Steel corrosion resistance in model solutions, containing waste materials

This work reports on the corrosion resistance of low-carbon steel in alkaline model solutions, i.e. “red mud” (RM) containing extracts of Ordinary Portland Cement (OPC) and Blast Furnace Slag (BFS) cement. The objective was to define the steel electrochemical behavior and the properties (morphology and composition) of the product layer that forms on the steel surface within treatment in chloride-free and chloride-containing model solutions. The motivation for this research is related to several aspects, mainly to exploring the possibility for achieving superior corrosion performance of steel in cement-based systems by using (combination of) waste materials.The study reveals that RM has a distinctive positive effect on the corrosion performance of steel, especially in chloride containing environment. The presence of RM in both OPC and BFS solutions (with and without NaCl) favors steel passivation and results in an increased corrosion resistance. The positive effect of RM is especially pronounced for steel, exposed to BFS solutions. The observed behavior is attributed to the presence of Fe2O3 and Al2O3 (from RM and BFS). The presence of Fe3+ stabilizes the passive layer. Additionally, the adhered red mud particles act as adsorption sites for Ca2+, resulting in a product layer with higher corrosion resistance.
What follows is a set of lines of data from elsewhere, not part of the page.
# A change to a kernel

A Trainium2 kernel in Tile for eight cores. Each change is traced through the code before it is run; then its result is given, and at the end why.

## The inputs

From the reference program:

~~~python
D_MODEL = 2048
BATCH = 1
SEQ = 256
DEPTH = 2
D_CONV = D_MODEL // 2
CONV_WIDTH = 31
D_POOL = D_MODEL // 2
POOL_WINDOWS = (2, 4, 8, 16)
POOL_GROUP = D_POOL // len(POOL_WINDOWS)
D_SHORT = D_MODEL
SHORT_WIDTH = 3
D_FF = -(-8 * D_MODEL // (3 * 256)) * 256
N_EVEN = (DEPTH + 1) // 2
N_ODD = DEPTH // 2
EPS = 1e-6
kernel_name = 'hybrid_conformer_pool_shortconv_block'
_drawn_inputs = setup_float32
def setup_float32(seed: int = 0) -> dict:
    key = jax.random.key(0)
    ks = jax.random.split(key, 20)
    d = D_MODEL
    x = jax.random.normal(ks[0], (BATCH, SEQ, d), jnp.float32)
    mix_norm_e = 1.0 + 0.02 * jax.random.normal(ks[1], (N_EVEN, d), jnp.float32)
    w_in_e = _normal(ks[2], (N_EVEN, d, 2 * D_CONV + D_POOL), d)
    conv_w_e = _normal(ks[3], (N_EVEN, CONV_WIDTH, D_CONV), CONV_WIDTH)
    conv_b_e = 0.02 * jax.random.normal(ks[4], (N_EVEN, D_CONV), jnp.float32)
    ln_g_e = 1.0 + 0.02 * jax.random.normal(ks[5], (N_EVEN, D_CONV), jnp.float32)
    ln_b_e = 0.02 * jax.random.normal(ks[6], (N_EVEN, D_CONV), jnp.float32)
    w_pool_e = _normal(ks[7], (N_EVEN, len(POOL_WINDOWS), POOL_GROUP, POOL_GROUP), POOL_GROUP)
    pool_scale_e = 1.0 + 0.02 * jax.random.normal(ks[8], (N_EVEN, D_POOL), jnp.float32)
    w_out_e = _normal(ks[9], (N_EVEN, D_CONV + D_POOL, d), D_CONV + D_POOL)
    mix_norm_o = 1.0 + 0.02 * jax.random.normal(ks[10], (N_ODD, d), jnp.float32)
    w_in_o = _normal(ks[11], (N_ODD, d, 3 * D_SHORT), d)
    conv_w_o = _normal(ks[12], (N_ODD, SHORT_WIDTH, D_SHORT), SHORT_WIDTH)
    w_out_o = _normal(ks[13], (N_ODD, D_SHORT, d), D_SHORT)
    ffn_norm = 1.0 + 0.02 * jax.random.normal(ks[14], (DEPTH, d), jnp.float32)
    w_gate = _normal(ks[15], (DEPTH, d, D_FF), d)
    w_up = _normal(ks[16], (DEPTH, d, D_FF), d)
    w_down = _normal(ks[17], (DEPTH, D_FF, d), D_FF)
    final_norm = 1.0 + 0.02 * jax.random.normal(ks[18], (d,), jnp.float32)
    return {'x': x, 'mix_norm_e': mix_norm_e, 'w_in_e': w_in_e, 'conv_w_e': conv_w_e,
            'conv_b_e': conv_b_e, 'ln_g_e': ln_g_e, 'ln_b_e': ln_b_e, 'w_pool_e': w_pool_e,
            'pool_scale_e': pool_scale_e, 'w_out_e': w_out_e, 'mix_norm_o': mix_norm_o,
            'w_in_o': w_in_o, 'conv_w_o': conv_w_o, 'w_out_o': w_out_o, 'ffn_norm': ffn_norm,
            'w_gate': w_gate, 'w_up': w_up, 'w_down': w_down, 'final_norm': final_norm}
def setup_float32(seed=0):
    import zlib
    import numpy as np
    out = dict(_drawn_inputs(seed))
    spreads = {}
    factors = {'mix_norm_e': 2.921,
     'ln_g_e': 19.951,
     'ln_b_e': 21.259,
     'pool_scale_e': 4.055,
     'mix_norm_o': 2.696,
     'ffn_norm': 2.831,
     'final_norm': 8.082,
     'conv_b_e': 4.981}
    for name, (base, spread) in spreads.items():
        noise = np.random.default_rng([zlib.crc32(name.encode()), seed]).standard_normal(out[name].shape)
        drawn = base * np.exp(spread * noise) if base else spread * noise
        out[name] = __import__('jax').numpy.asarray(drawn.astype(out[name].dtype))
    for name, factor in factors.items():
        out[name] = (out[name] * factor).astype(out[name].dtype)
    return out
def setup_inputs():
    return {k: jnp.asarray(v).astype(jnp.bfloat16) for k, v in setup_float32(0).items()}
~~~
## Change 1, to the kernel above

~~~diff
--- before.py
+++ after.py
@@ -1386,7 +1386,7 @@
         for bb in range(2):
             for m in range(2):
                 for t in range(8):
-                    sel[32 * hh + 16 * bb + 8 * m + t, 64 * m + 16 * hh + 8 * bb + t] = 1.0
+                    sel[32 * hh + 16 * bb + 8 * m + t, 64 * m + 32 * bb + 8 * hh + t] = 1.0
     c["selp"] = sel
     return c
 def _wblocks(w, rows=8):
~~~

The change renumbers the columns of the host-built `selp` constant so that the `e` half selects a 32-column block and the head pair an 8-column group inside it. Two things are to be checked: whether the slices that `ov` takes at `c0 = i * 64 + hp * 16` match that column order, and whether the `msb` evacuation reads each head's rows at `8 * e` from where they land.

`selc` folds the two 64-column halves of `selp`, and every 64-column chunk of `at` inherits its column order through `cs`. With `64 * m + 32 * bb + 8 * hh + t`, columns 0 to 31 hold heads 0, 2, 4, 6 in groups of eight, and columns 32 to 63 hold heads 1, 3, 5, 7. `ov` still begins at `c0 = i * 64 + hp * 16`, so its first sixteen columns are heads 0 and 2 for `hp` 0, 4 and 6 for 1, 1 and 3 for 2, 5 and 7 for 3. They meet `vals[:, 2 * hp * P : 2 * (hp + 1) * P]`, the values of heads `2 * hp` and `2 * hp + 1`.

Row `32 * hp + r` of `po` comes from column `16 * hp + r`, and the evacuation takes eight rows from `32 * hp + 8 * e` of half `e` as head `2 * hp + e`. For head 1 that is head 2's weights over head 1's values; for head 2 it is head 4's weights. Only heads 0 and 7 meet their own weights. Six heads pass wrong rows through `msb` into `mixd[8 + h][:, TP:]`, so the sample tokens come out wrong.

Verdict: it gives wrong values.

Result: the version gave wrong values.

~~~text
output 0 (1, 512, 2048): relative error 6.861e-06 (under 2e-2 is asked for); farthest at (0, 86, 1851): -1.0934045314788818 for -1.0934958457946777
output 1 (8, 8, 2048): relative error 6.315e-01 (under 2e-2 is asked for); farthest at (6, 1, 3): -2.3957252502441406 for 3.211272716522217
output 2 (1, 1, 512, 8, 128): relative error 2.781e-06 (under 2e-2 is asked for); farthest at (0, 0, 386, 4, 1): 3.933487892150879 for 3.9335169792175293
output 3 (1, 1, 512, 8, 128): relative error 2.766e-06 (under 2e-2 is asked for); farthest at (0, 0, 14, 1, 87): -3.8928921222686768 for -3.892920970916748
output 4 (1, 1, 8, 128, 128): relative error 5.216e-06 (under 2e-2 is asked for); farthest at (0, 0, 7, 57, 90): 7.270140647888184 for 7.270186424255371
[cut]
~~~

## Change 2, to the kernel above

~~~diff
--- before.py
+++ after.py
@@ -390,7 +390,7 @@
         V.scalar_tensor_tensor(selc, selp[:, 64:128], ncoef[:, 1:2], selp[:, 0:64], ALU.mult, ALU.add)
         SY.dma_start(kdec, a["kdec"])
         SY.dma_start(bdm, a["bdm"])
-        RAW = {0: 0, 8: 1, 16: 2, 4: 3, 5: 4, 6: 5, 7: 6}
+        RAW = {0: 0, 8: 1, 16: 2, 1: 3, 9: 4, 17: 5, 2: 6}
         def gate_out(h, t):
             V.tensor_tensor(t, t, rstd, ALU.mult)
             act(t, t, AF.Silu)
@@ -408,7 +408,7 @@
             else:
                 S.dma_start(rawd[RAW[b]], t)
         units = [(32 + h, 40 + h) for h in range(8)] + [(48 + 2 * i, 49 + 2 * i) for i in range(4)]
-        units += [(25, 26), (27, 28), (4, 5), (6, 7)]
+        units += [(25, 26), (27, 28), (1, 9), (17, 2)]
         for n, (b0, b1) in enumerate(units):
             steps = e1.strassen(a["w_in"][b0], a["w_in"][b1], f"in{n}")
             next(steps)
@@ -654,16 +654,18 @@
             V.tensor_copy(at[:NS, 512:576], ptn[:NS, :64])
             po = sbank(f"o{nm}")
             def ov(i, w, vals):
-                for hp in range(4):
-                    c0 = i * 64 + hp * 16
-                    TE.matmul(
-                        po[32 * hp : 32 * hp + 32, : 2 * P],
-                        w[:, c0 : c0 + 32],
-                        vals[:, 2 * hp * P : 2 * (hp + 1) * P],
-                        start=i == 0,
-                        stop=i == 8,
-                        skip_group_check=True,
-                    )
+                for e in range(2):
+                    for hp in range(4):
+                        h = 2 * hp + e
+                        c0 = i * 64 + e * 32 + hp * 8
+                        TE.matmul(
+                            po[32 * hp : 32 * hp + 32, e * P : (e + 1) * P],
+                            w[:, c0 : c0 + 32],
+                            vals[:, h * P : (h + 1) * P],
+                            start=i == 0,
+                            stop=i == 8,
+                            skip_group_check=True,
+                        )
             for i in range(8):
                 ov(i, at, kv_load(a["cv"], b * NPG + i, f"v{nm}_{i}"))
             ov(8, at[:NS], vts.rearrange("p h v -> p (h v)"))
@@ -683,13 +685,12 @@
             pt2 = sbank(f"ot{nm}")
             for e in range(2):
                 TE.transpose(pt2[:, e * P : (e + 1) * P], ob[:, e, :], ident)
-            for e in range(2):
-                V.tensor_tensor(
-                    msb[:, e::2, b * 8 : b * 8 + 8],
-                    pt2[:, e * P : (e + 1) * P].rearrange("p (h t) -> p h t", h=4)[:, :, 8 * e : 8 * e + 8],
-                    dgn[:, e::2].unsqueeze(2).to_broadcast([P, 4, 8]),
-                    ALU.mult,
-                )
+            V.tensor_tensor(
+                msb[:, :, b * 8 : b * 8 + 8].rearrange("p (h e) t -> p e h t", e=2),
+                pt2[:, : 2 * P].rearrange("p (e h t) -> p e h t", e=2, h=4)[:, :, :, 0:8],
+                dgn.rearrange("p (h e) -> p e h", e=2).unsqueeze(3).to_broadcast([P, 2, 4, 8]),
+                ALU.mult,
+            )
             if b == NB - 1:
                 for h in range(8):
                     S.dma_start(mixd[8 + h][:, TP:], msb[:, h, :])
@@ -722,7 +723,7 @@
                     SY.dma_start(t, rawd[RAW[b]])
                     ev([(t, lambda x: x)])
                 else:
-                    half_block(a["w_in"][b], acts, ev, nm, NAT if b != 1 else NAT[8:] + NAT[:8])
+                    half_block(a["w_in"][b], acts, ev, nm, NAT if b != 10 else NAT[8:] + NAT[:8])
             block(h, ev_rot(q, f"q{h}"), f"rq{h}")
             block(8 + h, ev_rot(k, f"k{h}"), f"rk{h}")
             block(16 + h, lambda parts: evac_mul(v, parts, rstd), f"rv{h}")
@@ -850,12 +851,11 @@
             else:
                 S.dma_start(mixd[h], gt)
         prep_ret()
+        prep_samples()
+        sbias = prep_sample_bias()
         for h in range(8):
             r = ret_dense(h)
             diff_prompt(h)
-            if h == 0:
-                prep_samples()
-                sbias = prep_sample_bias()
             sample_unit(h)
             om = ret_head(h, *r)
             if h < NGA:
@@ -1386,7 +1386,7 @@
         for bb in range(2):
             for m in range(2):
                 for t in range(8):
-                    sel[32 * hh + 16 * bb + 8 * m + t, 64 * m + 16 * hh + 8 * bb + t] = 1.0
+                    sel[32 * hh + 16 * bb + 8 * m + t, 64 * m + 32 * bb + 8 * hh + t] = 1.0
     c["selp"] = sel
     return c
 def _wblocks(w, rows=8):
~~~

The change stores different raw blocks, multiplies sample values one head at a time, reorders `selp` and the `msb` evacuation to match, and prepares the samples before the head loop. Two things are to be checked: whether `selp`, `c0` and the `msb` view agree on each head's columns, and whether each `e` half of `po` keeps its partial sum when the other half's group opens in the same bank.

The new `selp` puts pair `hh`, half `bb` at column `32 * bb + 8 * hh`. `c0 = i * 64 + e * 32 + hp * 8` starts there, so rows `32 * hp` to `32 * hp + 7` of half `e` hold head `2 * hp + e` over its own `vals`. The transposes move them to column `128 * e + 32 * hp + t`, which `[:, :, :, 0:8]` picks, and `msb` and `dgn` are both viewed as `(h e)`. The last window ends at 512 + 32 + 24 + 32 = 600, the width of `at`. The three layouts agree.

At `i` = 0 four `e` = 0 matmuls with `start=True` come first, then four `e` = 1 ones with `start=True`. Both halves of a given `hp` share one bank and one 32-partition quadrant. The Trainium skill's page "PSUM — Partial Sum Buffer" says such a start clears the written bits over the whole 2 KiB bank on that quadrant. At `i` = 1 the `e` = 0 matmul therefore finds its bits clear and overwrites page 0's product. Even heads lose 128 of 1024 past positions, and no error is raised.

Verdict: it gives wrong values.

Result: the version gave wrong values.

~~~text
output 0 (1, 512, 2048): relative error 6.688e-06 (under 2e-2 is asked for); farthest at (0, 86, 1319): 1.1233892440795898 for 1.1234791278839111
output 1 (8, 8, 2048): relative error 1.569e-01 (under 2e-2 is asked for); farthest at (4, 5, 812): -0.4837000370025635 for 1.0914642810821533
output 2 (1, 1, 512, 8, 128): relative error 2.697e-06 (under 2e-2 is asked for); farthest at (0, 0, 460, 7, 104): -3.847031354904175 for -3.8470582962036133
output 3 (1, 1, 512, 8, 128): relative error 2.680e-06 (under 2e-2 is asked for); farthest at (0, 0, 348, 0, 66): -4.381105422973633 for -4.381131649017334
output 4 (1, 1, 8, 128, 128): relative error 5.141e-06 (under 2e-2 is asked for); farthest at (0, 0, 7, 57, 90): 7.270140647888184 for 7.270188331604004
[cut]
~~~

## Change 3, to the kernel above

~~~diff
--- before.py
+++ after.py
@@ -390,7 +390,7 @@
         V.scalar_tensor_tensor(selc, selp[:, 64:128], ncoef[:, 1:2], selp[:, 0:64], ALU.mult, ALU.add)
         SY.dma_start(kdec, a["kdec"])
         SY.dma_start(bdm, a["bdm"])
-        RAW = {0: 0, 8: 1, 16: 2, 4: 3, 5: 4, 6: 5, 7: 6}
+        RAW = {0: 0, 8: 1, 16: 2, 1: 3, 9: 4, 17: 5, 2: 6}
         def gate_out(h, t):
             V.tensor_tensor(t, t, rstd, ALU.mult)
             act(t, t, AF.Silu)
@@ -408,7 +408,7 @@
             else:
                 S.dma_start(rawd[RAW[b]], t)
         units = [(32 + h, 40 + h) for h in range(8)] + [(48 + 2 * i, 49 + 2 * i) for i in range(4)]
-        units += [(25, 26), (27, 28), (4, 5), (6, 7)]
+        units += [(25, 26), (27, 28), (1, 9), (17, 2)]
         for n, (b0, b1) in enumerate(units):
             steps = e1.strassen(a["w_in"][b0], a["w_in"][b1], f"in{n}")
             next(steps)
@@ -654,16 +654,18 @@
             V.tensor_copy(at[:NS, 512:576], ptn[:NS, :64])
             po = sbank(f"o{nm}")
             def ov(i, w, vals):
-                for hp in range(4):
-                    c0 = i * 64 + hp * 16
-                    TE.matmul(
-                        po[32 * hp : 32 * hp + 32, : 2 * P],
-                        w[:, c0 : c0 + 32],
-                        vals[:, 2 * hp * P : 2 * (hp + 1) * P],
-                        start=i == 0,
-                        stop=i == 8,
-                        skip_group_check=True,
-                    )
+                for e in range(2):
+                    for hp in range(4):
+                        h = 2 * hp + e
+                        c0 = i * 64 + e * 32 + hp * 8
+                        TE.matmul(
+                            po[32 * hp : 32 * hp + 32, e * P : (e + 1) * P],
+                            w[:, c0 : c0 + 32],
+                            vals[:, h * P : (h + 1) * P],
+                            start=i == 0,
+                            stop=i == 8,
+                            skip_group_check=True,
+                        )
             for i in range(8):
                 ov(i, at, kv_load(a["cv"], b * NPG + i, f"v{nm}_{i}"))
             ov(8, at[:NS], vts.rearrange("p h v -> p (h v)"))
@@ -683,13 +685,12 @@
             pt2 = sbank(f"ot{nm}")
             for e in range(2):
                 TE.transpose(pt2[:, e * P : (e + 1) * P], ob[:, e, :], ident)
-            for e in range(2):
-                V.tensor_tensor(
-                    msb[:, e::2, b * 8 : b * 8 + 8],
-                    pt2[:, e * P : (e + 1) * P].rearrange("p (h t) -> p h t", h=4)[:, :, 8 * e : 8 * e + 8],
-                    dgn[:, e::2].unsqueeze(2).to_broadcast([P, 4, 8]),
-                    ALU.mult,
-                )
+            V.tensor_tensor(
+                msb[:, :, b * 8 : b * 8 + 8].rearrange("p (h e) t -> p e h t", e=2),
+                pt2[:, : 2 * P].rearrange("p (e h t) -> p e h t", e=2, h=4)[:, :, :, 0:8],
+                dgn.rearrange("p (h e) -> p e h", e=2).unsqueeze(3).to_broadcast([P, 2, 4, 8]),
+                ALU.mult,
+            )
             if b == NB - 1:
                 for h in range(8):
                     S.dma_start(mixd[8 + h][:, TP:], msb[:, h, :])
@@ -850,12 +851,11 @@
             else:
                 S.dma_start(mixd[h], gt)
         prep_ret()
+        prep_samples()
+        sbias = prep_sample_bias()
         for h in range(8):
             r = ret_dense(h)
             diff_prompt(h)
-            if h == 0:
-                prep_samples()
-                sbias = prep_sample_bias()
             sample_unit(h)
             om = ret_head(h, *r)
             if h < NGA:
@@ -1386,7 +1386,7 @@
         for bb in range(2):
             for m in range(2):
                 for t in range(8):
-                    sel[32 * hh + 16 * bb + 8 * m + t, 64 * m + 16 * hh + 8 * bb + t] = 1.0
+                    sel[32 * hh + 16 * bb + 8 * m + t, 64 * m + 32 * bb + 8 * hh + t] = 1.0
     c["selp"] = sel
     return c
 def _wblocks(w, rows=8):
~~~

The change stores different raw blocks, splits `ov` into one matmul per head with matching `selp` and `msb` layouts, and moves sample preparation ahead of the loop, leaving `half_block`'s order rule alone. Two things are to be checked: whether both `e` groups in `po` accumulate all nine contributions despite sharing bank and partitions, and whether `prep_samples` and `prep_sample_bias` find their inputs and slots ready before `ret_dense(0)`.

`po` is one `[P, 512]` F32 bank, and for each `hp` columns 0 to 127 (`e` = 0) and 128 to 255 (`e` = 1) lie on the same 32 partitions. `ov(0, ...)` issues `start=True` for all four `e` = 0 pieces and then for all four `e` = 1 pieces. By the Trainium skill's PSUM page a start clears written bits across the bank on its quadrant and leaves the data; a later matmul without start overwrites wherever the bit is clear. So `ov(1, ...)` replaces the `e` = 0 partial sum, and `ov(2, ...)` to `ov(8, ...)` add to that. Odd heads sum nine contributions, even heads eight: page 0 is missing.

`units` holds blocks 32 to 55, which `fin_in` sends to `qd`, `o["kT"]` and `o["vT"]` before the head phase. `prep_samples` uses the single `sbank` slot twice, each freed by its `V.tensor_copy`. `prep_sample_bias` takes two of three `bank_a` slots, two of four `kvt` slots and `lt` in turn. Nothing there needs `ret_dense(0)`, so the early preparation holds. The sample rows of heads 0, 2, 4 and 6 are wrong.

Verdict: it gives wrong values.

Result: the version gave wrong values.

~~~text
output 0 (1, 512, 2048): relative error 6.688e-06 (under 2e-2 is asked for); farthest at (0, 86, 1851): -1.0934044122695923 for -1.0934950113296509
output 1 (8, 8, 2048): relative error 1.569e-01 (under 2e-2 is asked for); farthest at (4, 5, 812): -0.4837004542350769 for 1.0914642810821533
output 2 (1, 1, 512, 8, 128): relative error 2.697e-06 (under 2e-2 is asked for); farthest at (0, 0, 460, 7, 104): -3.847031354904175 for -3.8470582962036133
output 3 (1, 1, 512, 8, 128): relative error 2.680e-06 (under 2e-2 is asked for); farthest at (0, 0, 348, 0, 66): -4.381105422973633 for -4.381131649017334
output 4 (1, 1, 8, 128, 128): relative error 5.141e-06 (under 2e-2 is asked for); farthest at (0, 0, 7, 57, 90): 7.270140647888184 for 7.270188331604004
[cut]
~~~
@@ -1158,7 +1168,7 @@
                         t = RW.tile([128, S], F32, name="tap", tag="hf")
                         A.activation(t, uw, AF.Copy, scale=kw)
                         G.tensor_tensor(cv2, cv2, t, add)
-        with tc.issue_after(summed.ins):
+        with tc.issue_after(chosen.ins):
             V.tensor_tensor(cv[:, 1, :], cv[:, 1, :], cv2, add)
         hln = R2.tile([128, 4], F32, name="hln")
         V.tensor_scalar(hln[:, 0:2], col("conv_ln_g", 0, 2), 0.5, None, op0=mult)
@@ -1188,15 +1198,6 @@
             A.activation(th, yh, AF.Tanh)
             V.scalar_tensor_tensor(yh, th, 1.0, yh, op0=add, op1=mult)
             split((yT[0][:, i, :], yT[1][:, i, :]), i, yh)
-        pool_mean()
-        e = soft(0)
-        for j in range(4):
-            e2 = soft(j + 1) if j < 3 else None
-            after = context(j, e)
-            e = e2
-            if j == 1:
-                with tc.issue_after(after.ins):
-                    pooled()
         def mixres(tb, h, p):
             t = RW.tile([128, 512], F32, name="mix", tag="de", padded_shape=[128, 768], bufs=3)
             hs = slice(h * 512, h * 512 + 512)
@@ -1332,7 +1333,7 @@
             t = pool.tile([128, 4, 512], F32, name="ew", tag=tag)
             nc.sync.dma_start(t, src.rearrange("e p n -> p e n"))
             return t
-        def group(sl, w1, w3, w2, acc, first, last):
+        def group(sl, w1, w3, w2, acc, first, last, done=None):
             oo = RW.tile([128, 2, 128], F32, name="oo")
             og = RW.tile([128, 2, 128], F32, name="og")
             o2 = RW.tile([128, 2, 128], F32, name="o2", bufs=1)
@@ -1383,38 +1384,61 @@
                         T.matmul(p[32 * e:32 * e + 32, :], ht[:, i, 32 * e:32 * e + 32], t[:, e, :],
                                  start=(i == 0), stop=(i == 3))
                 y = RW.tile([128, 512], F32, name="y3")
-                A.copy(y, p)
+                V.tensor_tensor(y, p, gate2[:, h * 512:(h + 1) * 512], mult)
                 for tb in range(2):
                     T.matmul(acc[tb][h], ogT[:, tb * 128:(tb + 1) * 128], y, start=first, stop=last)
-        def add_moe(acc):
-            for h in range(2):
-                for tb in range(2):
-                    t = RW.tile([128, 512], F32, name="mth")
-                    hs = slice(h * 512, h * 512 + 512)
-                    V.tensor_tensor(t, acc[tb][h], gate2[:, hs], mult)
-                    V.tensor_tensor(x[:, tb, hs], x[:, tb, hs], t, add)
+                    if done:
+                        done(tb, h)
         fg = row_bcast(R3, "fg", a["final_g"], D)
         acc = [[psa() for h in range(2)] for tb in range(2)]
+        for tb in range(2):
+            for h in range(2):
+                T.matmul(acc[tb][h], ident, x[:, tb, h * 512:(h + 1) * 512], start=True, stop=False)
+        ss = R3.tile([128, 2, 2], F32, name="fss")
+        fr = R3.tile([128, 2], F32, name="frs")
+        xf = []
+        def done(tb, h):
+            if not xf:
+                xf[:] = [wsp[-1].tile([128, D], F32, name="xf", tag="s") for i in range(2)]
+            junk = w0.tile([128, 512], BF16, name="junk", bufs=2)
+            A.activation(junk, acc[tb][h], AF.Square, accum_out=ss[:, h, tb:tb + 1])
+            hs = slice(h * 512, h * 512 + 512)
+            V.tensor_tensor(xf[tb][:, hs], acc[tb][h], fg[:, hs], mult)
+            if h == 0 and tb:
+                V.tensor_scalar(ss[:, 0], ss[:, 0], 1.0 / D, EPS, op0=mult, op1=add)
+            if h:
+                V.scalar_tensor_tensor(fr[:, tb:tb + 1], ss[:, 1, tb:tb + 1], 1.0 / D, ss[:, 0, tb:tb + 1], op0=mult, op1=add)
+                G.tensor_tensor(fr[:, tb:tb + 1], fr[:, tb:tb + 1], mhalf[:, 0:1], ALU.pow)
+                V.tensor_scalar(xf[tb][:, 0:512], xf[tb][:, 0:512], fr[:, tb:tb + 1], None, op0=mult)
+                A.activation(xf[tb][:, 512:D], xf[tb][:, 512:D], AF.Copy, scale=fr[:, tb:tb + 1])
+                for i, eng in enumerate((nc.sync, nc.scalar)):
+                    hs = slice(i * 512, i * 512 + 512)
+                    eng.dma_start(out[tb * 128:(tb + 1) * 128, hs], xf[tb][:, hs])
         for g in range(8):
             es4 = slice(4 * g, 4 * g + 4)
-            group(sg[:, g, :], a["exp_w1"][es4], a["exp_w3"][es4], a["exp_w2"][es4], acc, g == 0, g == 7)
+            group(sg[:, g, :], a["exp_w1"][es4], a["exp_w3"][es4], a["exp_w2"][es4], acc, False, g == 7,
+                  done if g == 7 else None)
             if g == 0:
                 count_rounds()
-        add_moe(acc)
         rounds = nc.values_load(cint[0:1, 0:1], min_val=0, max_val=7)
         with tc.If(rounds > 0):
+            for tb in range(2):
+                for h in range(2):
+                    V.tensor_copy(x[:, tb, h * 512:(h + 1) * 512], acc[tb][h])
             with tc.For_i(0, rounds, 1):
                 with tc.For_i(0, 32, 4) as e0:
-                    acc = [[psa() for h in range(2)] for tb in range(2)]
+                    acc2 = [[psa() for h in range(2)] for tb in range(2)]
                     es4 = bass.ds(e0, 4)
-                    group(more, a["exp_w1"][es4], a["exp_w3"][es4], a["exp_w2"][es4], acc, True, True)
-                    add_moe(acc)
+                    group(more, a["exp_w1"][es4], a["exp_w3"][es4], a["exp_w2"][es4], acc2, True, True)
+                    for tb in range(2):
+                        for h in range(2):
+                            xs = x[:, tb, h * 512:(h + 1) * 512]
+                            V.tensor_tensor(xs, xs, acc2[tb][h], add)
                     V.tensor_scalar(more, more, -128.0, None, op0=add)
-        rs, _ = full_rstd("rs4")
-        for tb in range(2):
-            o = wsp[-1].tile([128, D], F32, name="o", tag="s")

Further, the RM particles with regard to their Al2O3 content enhance steel passivity and increase the chloride threshold for corrosion initiation and/or propagation.

► The presence of red mud in simulated concrete pore water environment favors steel passivation.
► A distinctive positive effect of red mud was observed for Blast Furnace Slag-containing medium.
► Altered redox activity (due to the presence of Fe3+) and Ca-substituted product layers lead to enhanced corrosion resistance.